§ Problem statement: Lines before the one containing "Verdict before the" are to be left out; that line and all after it, through the end of the material below, are to be written out exactly.

§ Material for the task:
—————

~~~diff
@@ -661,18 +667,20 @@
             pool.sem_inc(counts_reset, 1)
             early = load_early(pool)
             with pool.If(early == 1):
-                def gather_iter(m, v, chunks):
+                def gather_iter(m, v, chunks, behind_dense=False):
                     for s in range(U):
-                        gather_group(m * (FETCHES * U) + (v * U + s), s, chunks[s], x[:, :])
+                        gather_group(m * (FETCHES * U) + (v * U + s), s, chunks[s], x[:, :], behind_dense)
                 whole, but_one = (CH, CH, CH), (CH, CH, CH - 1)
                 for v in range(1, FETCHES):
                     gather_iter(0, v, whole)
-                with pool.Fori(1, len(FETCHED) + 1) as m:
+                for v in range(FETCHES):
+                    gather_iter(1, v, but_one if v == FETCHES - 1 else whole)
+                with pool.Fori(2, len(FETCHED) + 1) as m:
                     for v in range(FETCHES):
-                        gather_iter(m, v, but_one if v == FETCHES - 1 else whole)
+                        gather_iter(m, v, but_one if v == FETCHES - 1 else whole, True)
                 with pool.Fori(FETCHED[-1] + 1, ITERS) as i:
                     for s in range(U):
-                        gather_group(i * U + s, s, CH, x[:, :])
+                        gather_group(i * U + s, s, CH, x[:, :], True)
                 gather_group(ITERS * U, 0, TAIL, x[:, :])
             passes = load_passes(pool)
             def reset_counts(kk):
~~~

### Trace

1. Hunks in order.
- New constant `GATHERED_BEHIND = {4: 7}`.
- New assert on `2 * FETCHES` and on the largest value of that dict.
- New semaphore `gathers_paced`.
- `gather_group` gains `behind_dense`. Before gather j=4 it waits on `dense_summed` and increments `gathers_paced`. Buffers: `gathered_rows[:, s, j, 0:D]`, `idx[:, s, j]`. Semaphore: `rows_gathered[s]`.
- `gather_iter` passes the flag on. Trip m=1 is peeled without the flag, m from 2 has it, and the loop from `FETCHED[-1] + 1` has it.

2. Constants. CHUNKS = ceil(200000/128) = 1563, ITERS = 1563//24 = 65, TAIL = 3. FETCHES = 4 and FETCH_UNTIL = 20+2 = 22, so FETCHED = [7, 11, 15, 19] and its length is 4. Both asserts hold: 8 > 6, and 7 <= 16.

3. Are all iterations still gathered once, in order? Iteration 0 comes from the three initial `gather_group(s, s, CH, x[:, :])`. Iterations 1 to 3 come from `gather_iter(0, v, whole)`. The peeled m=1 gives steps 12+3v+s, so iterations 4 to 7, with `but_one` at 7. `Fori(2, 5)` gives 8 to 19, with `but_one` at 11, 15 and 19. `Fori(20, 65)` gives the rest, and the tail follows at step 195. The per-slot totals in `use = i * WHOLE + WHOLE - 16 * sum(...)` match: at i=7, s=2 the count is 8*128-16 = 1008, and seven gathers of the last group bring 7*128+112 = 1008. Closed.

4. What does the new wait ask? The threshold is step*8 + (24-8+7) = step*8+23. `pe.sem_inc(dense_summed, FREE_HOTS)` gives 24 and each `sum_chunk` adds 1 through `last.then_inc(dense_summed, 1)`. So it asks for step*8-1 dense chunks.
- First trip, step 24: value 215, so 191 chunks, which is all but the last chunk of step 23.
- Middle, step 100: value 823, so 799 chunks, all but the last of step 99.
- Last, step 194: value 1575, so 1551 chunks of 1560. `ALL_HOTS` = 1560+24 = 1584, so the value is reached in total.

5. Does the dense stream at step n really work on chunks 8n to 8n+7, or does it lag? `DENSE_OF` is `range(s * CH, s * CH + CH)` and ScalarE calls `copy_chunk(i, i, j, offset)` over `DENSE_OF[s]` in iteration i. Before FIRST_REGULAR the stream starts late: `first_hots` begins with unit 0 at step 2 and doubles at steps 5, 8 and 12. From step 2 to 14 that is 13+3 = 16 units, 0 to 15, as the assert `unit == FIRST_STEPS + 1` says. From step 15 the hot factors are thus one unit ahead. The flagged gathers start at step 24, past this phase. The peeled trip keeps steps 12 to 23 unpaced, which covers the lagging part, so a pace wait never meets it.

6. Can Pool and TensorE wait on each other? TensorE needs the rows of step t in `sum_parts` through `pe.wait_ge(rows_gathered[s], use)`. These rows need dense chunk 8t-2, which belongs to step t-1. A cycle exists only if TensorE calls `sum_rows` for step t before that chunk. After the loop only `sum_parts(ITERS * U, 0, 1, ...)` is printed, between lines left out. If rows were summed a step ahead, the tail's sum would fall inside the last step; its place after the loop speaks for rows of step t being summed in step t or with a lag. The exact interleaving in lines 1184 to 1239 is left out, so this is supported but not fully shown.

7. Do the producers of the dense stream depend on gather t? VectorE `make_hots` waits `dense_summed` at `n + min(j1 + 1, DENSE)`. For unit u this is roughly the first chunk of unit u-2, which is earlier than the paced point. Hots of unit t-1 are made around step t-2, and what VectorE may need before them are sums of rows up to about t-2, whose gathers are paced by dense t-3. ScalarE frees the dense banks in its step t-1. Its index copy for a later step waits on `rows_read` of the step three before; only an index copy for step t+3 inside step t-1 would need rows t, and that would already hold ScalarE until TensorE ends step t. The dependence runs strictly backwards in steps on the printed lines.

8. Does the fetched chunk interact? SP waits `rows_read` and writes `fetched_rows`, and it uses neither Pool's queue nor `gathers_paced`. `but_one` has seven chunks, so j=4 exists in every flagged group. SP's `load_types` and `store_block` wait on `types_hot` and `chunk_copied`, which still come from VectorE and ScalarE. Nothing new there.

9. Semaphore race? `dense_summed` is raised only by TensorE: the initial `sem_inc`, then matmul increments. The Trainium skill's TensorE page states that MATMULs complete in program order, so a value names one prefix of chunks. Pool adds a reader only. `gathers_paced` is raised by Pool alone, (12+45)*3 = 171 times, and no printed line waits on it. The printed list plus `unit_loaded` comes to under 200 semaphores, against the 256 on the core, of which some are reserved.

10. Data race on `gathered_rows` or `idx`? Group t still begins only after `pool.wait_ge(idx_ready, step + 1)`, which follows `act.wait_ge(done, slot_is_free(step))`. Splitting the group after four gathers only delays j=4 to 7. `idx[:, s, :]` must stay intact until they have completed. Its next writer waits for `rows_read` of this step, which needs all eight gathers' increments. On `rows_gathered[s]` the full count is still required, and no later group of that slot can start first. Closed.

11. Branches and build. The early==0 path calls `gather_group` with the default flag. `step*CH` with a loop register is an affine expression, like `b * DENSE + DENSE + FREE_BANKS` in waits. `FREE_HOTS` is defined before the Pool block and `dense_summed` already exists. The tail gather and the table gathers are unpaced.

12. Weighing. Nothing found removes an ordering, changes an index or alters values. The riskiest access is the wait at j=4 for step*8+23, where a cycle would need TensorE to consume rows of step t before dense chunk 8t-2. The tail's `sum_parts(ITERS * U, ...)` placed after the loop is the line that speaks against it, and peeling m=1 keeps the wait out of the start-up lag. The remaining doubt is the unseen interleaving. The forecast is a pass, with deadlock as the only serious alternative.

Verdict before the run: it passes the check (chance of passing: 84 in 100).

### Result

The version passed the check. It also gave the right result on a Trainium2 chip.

—————

§ Exercise solution:
Verdict before the run: it passes the check (chance of passing: 84 in 100).

### Result

The version passed the check. It also gave the right result on a Trainium2 chip.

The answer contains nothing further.